- Published on
Experiment Setup
- Authors
- Name
- Rene Claus
Experimental Philosophy
Over the past year, I've been interested in examining an already trained model to find structure within the model weights that will provide insights into how training or the model architecture could be improved. I expect that the emergent structure will be similar across most LLMs, so which model I evaluate is relatively unimportant at this point.
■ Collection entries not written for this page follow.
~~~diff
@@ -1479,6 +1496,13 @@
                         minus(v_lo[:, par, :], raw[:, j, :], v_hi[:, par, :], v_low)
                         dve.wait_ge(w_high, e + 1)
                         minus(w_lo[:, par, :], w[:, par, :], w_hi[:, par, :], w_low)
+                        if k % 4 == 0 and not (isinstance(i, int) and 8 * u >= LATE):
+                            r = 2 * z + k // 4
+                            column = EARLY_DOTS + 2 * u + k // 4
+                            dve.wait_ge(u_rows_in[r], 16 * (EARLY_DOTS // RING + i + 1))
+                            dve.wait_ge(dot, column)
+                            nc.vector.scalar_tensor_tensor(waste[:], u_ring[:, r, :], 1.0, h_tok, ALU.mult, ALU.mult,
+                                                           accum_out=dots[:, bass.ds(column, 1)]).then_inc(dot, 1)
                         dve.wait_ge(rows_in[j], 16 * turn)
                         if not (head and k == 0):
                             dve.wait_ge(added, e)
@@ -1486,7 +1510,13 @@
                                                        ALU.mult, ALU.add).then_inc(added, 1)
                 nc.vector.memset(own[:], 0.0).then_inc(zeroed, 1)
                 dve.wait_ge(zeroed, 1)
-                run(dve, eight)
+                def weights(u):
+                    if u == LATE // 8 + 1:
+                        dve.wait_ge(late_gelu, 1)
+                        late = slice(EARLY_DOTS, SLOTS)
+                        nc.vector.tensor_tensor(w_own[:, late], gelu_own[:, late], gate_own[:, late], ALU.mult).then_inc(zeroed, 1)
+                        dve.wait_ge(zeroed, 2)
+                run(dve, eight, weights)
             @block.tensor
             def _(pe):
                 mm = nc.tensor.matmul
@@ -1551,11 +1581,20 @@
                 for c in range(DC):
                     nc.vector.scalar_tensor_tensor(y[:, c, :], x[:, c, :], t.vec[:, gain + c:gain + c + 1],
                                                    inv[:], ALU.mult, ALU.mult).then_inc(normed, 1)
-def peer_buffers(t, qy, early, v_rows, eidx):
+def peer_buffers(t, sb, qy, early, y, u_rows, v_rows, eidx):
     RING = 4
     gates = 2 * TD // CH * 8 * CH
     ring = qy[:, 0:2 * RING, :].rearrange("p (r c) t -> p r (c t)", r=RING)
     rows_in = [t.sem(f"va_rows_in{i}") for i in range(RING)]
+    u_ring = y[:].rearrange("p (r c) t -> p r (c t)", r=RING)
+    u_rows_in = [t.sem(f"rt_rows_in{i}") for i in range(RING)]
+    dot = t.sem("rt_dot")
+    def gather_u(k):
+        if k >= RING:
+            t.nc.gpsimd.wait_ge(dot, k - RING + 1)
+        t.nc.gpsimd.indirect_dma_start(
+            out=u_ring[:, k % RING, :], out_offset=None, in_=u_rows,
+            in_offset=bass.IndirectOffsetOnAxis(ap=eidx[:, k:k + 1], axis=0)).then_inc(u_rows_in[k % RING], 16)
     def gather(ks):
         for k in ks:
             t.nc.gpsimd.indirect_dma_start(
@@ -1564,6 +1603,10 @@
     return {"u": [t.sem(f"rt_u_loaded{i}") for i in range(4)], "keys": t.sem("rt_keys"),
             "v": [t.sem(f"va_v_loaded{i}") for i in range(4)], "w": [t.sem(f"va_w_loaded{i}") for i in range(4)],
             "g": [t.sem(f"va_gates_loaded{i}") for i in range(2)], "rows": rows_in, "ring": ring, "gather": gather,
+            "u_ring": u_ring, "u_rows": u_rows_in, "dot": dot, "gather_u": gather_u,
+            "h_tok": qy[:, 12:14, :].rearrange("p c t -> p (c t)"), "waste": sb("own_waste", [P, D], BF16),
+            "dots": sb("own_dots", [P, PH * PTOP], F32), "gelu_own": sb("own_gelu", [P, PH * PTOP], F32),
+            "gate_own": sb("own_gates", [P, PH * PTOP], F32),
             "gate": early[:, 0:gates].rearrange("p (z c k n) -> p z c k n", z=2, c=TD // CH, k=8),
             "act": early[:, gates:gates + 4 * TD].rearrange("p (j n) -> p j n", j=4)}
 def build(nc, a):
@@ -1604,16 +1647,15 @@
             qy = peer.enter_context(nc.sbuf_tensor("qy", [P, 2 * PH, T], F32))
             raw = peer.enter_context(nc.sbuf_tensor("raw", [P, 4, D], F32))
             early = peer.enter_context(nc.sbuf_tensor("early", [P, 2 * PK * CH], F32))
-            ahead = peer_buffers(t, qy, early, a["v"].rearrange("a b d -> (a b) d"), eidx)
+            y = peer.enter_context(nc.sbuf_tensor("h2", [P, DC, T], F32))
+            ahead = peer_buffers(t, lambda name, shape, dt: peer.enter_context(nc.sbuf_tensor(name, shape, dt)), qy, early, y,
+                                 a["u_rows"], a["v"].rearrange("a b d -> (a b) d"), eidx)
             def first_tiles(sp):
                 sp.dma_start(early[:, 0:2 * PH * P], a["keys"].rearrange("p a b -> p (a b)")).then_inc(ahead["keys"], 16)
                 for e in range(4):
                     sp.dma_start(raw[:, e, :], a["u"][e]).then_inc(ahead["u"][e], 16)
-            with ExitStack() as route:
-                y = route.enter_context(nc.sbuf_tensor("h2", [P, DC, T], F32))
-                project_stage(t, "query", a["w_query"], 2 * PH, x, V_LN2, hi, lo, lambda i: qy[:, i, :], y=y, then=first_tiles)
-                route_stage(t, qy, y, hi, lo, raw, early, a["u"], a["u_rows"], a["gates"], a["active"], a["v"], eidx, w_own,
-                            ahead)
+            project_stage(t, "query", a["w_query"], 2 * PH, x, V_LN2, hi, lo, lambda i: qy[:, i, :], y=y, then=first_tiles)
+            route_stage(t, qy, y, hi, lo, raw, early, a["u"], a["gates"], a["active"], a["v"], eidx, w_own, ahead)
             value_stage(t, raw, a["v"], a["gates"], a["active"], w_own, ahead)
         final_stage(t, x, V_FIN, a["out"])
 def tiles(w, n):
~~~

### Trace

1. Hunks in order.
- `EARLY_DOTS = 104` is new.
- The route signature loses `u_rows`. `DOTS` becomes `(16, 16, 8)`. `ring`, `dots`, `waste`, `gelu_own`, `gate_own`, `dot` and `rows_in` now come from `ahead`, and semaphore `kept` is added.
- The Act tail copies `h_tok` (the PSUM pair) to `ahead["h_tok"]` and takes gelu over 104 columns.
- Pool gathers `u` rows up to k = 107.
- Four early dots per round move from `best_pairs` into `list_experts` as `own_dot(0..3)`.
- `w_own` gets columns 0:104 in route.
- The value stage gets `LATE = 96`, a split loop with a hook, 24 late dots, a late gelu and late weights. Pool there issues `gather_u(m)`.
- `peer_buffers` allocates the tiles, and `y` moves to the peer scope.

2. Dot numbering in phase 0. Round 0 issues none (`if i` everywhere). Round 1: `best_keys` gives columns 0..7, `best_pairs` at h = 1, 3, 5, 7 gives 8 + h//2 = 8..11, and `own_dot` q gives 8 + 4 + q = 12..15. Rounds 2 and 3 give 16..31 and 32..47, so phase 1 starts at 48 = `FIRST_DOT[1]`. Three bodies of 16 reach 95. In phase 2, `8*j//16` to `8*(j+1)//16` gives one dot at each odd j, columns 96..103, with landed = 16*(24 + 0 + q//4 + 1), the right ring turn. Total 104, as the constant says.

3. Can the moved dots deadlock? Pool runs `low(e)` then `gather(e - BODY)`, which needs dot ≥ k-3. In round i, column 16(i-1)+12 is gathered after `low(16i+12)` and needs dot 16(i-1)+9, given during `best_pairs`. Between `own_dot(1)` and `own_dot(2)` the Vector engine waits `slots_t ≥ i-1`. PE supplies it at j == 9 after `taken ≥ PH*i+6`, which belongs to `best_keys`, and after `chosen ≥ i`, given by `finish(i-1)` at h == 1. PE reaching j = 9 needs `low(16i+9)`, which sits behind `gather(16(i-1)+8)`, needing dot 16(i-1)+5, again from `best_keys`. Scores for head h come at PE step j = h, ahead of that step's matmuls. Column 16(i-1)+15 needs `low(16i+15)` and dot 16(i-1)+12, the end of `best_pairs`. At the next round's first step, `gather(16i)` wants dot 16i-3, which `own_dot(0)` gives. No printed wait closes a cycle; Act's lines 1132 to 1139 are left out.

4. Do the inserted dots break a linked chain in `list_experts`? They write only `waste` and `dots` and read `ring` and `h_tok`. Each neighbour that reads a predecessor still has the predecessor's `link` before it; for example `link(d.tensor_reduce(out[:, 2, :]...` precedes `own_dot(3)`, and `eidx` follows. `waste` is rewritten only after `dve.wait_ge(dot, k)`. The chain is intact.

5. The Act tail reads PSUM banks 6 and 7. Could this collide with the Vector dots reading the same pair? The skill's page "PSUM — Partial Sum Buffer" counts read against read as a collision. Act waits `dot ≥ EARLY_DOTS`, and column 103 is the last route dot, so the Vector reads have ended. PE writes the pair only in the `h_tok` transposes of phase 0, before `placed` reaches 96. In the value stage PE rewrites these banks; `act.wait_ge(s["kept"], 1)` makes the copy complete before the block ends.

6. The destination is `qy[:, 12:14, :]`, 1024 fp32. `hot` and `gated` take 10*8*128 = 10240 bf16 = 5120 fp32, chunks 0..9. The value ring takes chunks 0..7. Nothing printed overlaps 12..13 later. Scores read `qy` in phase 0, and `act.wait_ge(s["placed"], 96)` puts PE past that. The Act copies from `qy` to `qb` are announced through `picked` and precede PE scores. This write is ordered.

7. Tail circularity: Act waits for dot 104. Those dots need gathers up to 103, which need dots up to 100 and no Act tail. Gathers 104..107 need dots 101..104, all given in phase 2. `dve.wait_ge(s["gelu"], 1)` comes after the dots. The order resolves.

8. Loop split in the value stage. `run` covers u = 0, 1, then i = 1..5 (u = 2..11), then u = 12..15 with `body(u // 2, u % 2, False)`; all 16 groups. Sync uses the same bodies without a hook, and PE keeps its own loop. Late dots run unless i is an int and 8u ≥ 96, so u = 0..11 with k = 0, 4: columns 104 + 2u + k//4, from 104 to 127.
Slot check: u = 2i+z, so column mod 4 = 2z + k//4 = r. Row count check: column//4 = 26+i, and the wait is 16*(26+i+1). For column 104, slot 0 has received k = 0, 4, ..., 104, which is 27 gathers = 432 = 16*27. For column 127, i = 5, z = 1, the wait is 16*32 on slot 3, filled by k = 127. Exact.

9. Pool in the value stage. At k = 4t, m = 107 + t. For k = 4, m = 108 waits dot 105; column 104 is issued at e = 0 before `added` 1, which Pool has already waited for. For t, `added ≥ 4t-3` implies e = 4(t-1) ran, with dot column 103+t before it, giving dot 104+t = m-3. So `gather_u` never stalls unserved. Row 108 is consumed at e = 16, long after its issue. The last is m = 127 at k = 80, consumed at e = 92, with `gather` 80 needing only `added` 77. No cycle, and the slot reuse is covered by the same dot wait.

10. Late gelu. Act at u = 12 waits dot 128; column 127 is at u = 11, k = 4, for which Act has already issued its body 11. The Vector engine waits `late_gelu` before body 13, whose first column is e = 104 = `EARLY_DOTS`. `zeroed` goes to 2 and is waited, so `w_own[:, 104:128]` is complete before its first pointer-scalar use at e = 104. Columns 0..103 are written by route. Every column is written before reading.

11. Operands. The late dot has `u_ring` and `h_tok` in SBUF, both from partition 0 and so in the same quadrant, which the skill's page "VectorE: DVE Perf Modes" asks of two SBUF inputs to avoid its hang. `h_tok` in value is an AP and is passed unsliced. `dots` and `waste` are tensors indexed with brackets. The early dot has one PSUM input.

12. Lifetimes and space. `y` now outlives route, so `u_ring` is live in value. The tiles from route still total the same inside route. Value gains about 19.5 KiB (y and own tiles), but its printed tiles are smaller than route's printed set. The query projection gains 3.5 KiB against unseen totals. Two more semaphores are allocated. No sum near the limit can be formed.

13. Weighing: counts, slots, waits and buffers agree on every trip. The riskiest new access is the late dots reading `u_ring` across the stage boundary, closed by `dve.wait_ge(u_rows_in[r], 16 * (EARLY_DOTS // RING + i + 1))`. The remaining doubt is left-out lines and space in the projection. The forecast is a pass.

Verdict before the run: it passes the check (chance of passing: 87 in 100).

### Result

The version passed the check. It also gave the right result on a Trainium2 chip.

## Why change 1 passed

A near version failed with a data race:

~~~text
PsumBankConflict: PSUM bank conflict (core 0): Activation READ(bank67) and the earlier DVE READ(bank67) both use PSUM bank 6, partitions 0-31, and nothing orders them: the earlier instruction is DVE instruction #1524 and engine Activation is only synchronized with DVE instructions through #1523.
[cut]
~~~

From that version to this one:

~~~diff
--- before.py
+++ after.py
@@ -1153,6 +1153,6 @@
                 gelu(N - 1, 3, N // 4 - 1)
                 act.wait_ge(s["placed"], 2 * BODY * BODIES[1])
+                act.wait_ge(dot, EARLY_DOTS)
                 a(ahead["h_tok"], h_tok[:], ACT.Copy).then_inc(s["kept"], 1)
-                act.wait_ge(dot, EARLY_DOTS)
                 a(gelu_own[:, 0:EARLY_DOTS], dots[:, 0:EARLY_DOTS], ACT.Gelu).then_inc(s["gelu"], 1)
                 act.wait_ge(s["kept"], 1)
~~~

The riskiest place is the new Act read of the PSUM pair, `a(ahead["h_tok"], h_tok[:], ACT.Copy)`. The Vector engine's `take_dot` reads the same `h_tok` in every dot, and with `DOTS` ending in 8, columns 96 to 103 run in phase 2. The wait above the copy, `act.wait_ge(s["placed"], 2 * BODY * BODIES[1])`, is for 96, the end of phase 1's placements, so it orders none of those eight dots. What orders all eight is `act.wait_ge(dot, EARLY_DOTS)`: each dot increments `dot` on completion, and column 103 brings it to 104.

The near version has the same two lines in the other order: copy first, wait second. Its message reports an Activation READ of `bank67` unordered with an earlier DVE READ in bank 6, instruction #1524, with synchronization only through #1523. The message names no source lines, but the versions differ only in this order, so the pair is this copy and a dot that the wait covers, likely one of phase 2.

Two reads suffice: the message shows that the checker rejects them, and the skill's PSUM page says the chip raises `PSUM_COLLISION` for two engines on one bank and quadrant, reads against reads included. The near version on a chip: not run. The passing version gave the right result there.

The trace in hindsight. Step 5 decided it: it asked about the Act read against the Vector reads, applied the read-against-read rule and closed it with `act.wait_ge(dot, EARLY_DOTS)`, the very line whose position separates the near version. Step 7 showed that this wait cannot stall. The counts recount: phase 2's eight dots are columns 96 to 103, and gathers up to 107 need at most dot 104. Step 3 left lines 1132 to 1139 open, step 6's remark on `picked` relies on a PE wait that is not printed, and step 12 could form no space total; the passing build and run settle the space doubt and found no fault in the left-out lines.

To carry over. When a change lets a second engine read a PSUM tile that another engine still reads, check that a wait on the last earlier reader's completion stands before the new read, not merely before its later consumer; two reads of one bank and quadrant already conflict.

I'm deliberately avoiding training because that requires infrastrcture and expertise that I don't currently have. My experience with model training is that it tends to be slow and leads to a workflow heavy on trying things and light on introspection and building intuition. While there are many questions that are best answered through model training, I am focusing my attention on those questions I can answer without the need to sweep training parameters or modify model architecture.
Setup
I run all my analysis using streamlit
and create visualizations using plotly
. I use my personal desktop computer with an i5-13600K
processor, a GTX 1080
graphics card, and 96GB
of RAM.
I run on Windows using WSL
. I have disabled the use of swap and allowed WSL to use most of the system memory. To avoid python memory usage growing continuously until it OOMs, I use np.memmap
to materialize and load model weight matrices and other large pieces of data.
I sometimes use jax
to accelerate the model evaluation using the GPU. Most of the work doesn't require me to run the entire model, though. In those cases I typically stick with numpy since it interacts more naturaly with streamlit
. The model I'm using came as a pytorch
model, which was also able to run on the GPU within WSL
.
Model
I'm using the tiiuae/falcon-rw-1b
model from Hugging Face. I initially tried using the LLAMA-2 model, but at 7B parameters, I ran into memory problems. Now that I've worked with these models I know how I'd handle those memory problems, but since I'm all set up to use the falcon-rw-1b
model I see no need to switch at this time.
I got lucky because in addition to being relatively small, the model turns out to make some architecture decisions that make it interesting to study. Some of the things I like about the model are:
- At only 1B parameters, it's small enough that I can keep it in memory and have memory to spare for the analysis.
- It produces relatively good text completions, so it should have some of the same emergent properties of larger models.
- It uses
ALiBi
as the position encoding, which is much simpler than cosine encoding or rotary positional encoding. - It uses a GeLU activation function, which is simpler than the GLU activation function used in
LLAMA-2
.
The model has these properties:
Parameter | Value |
---|---|
embedding size | 2048 |
number of layers | 24 |
number of heads | 32 |
head dimension | 64 |
MLP size | 8192 |
Activation Function | GeLU |
Positional Encoding | ALIBI |
Layer Normalization | layerNorm |
Tokenizer | GPT-2 tokenizer |
Dataset
For some of my examinations I want to look at the statistical properties of intermediates in the model. To do this I need to run many tokens through the model.
I arbitrarily selected the nampdn-ai/tiny-lessons dataset.
from datasets import load_dataset
dataset = load_dataset('nampdn-ai/tiny-lessons')['train']['text']
This dataset has a few properties I like:
- Many relatively short text snippets. They are short enough that I rarely need to truncate the snippets to keep a reasonable context window.
- A variety of topics so that a wide range of the models knowledge gets activated.
- Clean text with no markup or other weird tokens.
I am not using this dataset for training or to evaluate model performance--I only use it to trace different paths through the model.